**WHAT YOU WILL DO**
Return the lines of the data below in which the string "maps" occurs.

┏━━

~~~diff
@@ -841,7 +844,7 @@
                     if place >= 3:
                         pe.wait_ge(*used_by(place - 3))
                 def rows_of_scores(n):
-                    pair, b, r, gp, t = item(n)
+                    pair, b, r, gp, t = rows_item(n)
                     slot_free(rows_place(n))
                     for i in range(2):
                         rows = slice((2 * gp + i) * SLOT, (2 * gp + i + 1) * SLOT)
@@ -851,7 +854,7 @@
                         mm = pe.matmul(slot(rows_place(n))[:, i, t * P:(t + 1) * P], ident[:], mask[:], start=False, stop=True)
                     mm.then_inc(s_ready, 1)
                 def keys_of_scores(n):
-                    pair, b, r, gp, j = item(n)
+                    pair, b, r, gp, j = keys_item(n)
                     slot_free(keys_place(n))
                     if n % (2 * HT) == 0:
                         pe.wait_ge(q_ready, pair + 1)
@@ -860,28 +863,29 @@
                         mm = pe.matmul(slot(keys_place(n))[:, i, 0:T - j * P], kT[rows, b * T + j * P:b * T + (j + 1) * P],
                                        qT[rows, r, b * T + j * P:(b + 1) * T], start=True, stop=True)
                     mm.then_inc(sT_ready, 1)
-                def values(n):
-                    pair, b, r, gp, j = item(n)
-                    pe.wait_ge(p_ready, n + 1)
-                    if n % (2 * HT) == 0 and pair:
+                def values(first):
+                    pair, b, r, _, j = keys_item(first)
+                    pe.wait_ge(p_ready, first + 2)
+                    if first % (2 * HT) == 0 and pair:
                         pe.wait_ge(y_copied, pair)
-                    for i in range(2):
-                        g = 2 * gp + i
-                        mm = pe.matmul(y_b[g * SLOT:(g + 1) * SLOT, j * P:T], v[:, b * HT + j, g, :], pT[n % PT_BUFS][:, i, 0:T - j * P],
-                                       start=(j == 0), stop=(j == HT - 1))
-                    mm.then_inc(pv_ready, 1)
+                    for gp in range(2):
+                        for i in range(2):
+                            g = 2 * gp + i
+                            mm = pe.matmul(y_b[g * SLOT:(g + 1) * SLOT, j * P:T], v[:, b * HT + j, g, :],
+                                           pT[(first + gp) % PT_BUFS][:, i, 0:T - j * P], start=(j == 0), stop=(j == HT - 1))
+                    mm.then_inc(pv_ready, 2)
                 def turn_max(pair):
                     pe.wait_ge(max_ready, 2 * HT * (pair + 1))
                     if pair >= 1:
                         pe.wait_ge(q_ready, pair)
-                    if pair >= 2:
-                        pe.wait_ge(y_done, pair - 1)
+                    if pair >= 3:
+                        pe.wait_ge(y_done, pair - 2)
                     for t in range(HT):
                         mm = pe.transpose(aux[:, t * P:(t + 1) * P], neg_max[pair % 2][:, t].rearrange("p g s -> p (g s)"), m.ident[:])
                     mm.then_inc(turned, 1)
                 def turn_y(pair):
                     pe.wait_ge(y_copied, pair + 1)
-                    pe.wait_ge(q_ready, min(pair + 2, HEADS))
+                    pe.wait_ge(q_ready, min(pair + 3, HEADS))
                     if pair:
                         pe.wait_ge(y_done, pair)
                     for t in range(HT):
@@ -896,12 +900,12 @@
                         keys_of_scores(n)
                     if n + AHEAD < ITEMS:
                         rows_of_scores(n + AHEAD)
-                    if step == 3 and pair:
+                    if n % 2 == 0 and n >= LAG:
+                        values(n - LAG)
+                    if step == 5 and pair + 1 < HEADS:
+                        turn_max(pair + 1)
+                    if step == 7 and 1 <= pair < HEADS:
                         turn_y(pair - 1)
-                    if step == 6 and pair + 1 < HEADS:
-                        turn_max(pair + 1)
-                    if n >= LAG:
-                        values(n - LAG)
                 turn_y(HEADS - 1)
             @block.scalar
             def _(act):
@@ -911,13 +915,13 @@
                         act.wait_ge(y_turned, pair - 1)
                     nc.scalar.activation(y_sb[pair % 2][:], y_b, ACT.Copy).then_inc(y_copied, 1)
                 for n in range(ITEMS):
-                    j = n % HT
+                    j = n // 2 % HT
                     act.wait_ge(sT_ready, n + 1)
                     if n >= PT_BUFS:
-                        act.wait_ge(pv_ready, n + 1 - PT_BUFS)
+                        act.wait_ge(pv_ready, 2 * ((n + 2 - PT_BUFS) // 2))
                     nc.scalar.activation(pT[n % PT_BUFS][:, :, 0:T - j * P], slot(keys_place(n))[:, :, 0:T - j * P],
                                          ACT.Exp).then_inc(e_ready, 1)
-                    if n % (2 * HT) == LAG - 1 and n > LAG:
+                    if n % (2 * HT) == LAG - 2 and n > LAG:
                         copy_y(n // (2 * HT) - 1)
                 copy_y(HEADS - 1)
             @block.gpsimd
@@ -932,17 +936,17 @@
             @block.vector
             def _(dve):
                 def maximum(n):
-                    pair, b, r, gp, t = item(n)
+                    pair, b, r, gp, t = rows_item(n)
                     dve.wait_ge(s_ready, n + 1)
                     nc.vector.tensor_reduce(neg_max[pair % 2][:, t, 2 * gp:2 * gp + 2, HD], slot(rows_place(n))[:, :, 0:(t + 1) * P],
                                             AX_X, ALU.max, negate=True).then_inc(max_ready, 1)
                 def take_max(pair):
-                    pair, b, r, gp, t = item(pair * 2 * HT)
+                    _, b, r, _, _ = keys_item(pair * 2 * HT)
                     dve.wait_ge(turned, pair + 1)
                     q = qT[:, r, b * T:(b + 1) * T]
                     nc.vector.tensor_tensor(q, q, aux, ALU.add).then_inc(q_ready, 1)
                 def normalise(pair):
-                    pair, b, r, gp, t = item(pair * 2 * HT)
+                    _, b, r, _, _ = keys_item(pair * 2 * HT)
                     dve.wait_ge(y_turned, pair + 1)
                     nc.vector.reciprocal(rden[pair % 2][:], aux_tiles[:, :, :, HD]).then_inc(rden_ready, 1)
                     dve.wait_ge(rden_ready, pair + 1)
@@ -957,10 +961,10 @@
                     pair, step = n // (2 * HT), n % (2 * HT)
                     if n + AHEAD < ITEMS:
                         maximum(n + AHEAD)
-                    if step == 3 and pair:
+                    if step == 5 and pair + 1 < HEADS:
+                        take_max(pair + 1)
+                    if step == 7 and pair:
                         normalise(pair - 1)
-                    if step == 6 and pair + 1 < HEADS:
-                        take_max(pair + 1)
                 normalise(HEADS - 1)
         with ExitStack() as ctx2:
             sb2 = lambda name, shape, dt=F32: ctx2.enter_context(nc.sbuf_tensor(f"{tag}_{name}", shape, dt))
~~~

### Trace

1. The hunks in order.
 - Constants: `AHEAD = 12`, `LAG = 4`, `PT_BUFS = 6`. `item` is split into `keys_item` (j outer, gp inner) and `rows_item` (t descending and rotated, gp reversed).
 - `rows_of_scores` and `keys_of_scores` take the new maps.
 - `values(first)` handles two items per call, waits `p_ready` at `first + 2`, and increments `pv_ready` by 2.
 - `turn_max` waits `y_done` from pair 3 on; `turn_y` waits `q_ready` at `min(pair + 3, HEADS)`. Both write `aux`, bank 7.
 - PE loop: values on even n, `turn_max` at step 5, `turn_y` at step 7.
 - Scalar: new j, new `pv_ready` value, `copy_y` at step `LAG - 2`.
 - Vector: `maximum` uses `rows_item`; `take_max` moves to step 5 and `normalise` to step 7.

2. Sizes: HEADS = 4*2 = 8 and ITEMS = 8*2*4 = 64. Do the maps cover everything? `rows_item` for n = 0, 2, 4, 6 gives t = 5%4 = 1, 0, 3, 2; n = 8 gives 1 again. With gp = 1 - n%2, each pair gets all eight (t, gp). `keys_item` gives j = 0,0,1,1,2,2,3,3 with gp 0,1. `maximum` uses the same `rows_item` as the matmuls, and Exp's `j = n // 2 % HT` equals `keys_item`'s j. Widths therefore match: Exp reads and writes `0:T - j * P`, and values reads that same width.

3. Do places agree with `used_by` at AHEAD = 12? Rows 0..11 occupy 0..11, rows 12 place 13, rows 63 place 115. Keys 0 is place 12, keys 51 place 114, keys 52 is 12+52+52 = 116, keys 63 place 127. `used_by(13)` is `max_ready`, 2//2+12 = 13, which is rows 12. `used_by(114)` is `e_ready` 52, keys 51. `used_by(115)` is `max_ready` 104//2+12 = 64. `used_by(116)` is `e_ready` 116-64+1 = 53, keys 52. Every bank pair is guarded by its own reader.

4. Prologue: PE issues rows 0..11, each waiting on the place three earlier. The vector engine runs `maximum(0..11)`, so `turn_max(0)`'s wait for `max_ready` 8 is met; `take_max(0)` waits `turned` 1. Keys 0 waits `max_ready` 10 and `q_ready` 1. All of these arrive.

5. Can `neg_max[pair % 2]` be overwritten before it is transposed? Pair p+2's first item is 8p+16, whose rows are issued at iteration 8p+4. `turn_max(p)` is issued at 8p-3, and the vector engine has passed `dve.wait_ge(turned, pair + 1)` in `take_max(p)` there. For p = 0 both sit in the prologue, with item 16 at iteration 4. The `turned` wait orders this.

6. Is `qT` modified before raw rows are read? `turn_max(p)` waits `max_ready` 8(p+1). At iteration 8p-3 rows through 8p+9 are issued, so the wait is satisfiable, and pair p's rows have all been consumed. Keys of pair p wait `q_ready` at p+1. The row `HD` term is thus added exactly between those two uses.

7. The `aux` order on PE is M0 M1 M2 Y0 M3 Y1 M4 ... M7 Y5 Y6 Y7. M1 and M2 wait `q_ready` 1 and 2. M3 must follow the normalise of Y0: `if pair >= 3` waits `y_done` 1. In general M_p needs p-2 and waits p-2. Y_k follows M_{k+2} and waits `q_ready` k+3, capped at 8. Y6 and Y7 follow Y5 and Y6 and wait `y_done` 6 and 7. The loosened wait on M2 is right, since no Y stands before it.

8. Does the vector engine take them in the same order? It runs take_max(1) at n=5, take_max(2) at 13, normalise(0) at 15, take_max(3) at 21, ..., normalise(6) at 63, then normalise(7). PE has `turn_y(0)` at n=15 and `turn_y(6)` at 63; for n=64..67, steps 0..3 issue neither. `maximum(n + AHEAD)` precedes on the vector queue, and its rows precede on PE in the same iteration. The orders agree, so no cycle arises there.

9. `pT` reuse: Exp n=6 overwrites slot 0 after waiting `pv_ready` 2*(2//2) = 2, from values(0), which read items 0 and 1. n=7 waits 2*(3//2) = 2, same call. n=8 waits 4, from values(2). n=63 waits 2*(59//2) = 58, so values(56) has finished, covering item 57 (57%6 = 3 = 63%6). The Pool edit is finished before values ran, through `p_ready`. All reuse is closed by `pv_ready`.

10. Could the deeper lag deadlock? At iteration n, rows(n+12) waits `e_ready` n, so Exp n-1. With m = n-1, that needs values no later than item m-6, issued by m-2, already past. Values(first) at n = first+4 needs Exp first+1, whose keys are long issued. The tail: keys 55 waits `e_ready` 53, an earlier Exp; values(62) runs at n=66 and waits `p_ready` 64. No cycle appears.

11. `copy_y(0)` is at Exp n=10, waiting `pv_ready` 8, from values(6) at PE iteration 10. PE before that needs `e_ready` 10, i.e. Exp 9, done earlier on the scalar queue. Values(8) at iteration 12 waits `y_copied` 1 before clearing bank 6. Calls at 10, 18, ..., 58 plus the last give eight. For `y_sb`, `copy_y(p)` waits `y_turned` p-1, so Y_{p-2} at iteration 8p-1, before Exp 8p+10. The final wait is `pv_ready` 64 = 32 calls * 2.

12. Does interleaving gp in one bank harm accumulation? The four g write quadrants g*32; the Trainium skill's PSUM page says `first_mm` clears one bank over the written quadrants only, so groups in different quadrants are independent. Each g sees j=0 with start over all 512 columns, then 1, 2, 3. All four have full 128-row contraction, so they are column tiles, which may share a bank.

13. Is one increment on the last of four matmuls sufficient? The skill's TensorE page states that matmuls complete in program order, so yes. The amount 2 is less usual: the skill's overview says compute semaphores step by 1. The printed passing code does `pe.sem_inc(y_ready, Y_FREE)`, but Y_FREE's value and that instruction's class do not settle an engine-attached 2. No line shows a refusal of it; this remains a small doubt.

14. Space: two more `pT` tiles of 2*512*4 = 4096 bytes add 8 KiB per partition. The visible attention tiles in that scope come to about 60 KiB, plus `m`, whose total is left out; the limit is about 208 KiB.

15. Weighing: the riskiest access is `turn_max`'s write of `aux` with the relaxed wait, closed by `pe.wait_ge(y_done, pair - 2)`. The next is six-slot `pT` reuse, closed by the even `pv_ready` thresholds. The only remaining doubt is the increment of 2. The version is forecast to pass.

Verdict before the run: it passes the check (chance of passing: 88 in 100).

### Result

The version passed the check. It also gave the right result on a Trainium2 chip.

┗━━

**COMPLETED TASK**
 - `rows_of_scores` and `keys_of_scores` take the new maps.
2. Sizes: HEADS = 4*2 = 8 and ITEMS = 8*2*4 = 64. Do the maps cover everything? `rows_item` for n = 0, 2, 4, 6 gives t = 5%4 = 1, 0, 3, 2; n = 8 gives 1 again. With gp = 1 - n%2, each pair gets all eight (t, gp). `keys_item` gives j = 0,0,1,1,2,2,3,3 with gp 0,1. `maximum` uses the same `rows_item` as the matmuls, and Exp's `j = n // 2 % HT` equals `keys_item`'s j. Widths therefore match: Exp reads and writes `0:T - j * P`, and values reads that same width.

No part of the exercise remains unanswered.